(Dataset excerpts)

──────────────────────────────

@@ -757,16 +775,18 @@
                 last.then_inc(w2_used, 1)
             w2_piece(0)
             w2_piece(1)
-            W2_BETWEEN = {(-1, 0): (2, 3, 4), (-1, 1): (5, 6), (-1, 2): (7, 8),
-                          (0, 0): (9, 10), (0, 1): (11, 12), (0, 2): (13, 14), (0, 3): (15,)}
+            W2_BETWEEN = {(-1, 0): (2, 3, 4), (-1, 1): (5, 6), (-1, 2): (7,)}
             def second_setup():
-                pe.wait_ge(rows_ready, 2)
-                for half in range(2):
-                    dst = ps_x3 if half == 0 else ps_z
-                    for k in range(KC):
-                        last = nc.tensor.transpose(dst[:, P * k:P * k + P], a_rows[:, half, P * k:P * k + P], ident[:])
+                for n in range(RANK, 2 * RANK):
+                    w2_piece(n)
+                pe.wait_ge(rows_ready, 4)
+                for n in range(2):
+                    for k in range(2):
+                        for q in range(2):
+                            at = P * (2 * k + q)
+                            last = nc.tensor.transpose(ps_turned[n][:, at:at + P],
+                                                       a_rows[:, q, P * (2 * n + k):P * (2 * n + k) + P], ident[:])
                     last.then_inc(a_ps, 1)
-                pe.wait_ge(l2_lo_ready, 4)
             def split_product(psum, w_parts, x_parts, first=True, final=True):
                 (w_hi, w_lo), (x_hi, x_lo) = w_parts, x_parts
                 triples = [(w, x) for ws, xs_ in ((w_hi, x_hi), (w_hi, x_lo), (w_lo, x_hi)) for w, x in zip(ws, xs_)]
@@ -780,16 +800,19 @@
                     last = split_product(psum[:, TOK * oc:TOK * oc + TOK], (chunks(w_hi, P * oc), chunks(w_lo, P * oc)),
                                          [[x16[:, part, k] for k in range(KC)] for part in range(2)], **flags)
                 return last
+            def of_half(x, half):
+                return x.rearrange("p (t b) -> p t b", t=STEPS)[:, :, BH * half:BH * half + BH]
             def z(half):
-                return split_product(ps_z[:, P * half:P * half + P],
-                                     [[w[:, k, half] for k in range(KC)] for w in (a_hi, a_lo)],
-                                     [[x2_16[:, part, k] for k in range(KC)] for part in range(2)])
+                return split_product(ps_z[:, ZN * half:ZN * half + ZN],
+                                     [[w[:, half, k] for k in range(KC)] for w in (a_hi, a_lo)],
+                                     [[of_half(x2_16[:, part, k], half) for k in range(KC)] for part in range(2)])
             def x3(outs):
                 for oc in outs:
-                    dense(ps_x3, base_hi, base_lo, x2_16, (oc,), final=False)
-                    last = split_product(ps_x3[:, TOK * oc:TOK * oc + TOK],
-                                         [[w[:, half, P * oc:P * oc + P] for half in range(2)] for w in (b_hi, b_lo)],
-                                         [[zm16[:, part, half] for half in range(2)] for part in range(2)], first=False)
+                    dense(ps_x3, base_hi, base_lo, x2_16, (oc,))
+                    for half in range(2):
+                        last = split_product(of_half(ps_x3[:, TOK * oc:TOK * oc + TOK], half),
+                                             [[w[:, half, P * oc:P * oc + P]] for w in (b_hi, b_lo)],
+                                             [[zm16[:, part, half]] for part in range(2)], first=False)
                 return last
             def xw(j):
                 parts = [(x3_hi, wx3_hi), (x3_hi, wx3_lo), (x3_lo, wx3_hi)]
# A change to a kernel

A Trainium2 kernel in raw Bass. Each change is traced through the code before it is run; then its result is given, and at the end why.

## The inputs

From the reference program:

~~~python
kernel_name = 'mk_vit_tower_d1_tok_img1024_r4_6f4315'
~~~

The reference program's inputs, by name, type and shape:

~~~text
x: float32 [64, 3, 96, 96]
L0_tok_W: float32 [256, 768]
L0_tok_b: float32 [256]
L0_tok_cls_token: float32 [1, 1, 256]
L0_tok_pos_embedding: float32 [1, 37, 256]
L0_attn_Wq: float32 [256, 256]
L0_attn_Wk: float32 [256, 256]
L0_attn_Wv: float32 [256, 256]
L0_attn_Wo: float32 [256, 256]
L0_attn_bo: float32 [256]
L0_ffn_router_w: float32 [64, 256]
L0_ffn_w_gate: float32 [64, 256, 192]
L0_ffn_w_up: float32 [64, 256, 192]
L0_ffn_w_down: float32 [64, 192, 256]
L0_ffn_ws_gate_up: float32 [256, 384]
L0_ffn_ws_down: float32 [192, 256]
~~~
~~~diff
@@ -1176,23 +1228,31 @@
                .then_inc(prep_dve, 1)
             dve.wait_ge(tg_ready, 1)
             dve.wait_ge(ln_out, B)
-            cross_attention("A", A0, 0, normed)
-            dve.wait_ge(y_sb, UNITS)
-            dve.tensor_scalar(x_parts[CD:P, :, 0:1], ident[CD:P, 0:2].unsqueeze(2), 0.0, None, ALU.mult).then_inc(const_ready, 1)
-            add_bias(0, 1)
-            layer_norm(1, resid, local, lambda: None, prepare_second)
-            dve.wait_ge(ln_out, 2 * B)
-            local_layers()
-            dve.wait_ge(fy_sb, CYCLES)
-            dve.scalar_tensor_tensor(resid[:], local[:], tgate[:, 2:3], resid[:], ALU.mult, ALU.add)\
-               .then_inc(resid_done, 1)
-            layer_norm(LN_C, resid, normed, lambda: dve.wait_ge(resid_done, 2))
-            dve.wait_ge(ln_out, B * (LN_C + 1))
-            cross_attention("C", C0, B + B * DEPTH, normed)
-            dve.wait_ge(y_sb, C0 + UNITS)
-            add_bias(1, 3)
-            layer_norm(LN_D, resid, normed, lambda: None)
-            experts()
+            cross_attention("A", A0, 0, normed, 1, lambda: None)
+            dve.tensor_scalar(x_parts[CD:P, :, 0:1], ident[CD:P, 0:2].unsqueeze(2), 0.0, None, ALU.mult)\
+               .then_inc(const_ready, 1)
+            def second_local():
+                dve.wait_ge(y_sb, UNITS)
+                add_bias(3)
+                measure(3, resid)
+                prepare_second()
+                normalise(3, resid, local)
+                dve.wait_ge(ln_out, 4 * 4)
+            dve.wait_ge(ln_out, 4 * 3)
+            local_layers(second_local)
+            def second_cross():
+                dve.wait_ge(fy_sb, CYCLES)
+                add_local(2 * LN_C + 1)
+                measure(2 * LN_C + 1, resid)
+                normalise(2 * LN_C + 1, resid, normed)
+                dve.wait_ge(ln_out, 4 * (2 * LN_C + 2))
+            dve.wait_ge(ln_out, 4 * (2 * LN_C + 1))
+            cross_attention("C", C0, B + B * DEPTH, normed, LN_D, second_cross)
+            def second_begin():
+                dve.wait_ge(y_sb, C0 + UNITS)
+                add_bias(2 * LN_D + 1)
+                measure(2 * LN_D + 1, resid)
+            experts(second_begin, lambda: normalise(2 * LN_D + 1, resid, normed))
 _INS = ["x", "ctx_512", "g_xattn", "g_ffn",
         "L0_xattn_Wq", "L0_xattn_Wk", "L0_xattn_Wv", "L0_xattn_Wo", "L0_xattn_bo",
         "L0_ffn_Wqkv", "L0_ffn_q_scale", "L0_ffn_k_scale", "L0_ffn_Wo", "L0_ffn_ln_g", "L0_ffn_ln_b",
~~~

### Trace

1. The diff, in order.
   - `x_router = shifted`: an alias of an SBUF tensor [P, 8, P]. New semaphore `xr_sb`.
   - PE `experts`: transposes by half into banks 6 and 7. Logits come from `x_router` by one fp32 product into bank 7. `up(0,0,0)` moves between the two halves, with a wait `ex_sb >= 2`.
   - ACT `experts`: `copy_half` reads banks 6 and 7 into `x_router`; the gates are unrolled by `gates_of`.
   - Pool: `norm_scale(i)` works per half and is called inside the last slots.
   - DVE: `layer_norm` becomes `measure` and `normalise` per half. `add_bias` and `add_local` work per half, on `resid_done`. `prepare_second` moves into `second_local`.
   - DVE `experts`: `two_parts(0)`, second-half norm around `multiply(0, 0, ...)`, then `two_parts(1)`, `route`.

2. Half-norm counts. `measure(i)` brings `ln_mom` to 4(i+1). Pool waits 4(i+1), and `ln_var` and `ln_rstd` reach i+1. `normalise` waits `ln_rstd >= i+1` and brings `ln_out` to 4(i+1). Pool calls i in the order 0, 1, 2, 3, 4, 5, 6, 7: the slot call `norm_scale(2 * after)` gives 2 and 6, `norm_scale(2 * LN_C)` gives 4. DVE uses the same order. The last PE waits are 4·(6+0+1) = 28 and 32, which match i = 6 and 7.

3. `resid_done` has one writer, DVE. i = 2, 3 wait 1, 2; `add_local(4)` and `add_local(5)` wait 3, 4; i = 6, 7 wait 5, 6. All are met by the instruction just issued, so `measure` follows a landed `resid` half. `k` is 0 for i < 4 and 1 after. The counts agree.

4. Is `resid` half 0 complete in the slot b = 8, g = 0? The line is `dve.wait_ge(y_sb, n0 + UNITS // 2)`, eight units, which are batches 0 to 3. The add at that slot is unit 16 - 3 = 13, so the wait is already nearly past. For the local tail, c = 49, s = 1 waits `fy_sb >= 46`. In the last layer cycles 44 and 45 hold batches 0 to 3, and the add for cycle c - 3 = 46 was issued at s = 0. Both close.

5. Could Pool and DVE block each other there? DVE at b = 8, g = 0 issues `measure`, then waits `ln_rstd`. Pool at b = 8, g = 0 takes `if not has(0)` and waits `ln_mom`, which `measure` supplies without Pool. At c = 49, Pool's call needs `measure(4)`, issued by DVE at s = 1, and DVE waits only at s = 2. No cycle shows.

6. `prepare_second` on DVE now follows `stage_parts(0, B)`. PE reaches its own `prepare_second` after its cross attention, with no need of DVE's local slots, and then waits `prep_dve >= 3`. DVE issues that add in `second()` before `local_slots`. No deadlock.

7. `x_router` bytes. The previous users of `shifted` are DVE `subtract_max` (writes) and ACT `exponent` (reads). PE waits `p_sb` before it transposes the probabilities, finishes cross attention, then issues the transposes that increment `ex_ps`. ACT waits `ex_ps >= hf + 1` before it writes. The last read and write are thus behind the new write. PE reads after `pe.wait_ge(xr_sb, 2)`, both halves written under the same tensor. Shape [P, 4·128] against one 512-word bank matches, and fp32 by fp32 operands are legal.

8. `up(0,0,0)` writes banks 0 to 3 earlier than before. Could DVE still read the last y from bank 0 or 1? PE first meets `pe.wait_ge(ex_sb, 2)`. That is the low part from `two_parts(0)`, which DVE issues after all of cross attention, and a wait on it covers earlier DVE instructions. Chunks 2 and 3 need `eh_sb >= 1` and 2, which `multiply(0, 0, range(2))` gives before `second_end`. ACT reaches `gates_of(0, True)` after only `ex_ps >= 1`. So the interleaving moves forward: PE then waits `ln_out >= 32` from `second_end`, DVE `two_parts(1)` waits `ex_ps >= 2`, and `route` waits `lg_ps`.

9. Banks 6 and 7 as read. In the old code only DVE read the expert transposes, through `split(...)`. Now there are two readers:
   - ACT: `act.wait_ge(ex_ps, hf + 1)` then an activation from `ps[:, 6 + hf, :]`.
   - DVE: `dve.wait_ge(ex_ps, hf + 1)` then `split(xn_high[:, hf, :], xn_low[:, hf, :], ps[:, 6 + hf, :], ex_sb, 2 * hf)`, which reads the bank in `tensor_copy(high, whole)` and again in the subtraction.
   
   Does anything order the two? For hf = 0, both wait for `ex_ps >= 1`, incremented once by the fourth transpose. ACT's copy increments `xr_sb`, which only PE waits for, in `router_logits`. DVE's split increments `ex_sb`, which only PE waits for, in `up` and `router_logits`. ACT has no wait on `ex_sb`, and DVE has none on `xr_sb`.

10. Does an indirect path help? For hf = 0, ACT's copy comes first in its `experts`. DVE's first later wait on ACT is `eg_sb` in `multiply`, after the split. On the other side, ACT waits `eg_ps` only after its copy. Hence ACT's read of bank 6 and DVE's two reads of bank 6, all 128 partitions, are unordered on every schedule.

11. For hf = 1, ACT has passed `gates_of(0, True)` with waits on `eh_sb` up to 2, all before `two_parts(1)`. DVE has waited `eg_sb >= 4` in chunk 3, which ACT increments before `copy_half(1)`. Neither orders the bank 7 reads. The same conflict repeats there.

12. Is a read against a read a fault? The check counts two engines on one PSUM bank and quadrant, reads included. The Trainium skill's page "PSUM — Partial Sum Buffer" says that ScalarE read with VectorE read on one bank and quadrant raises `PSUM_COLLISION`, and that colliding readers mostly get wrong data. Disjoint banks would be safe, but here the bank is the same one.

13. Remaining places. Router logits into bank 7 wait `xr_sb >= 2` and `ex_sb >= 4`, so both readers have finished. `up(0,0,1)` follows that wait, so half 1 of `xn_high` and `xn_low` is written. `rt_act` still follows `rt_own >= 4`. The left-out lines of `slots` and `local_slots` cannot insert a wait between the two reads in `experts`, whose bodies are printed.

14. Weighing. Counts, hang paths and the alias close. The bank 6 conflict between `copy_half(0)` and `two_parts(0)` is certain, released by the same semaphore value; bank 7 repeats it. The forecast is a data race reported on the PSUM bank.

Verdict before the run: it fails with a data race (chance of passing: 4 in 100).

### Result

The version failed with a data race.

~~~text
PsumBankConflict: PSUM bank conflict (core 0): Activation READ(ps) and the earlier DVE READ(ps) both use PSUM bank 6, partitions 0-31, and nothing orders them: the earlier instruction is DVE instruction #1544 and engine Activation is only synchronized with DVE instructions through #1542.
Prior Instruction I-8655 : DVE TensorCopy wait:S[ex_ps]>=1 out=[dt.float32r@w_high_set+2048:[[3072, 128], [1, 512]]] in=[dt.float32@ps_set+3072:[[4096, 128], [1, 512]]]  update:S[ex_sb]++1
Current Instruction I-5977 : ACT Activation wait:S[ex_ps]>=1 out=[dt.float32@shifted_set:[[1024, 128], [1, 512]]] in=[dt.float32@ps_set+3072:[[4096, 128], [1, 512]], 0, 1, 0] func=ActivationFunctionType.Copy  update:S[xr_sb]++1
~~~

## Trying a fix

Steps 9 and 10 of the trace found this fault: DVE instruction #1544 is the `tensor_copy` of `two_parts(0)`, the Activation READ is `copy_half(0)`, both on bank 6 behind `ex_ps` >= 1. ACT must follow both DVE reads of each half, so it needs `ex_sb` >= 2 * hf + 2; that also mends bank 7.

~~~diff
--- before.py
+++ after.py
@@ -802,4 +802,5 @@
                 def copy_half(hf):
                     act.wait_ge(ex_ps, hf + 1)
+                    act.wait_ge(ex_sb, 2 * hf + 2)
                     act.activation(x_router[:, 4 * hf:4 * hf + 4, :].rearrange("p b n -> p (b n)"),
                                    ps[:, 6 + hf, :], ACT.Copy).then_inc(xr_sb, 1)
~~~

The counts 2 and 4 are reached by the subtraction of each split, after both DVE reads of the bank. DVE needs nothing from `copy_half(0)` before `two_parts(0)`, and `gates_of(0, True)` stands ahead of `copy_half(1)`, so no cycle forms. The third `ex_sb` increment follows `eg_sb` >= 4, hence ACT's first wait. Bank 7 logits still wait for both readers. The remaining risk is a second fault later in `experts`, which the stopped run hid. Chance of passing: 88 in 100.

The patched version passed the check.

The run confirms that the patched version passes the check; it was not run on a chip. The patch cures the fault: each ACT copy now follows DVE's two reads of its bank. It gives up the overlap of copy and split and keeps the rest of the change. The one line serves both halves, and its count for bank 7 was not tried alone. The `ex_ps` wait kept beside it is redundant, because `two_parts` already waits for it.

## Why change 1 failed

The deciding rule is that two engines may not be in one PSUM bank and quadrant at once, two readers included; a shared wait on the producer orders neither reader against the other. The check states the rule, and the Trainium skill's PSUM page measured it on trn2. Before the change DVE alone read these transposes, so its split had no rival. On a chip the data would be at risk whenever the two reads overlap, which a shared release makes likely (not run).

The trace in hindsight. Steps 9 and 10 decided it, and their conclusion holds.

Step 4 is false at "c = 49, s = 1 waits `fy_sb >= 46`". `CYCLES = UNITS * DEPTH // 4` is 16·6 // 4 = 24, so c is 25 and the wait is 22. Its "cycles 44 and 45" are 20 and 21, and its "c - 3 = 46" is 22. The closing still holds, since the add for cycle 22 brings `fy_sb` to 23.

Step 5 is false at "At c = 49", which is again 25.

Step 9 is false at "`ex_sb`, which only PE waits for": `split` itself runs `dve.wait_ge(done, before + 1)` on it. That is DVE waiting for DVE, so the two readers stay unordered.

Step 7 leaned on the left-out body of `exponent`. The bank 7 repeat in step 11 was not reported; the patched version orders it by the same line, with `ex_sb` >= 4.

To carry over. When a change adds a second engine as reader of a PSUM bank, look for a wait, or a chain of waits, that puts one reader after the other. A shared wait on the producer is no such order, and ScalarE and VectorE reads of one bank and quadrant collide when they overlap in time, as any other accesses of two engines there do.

──────────────────────────────

*PROBLEM*
Write out exactly the lines above between the line with "then an activation" and the line with "in the subtraction.", inclusive, and nothing beyond them.

*EXERCISE RESULT*
   - ACT: `act.wait_ge(ex_ps, hf + 1)` then an activation from `ps[:, 6 + hf, :]`.
   - DVE: `dve.wait_ge(ex_ps, hf + 1)` then `split(xn_high[:, hf, :], xn_low[:, hf, :], ps[:, 6 + hf, :], ex_sb, 2 * hf)`, which reads the bank in `tensor_copy(high, whole)` and again in the subtraction.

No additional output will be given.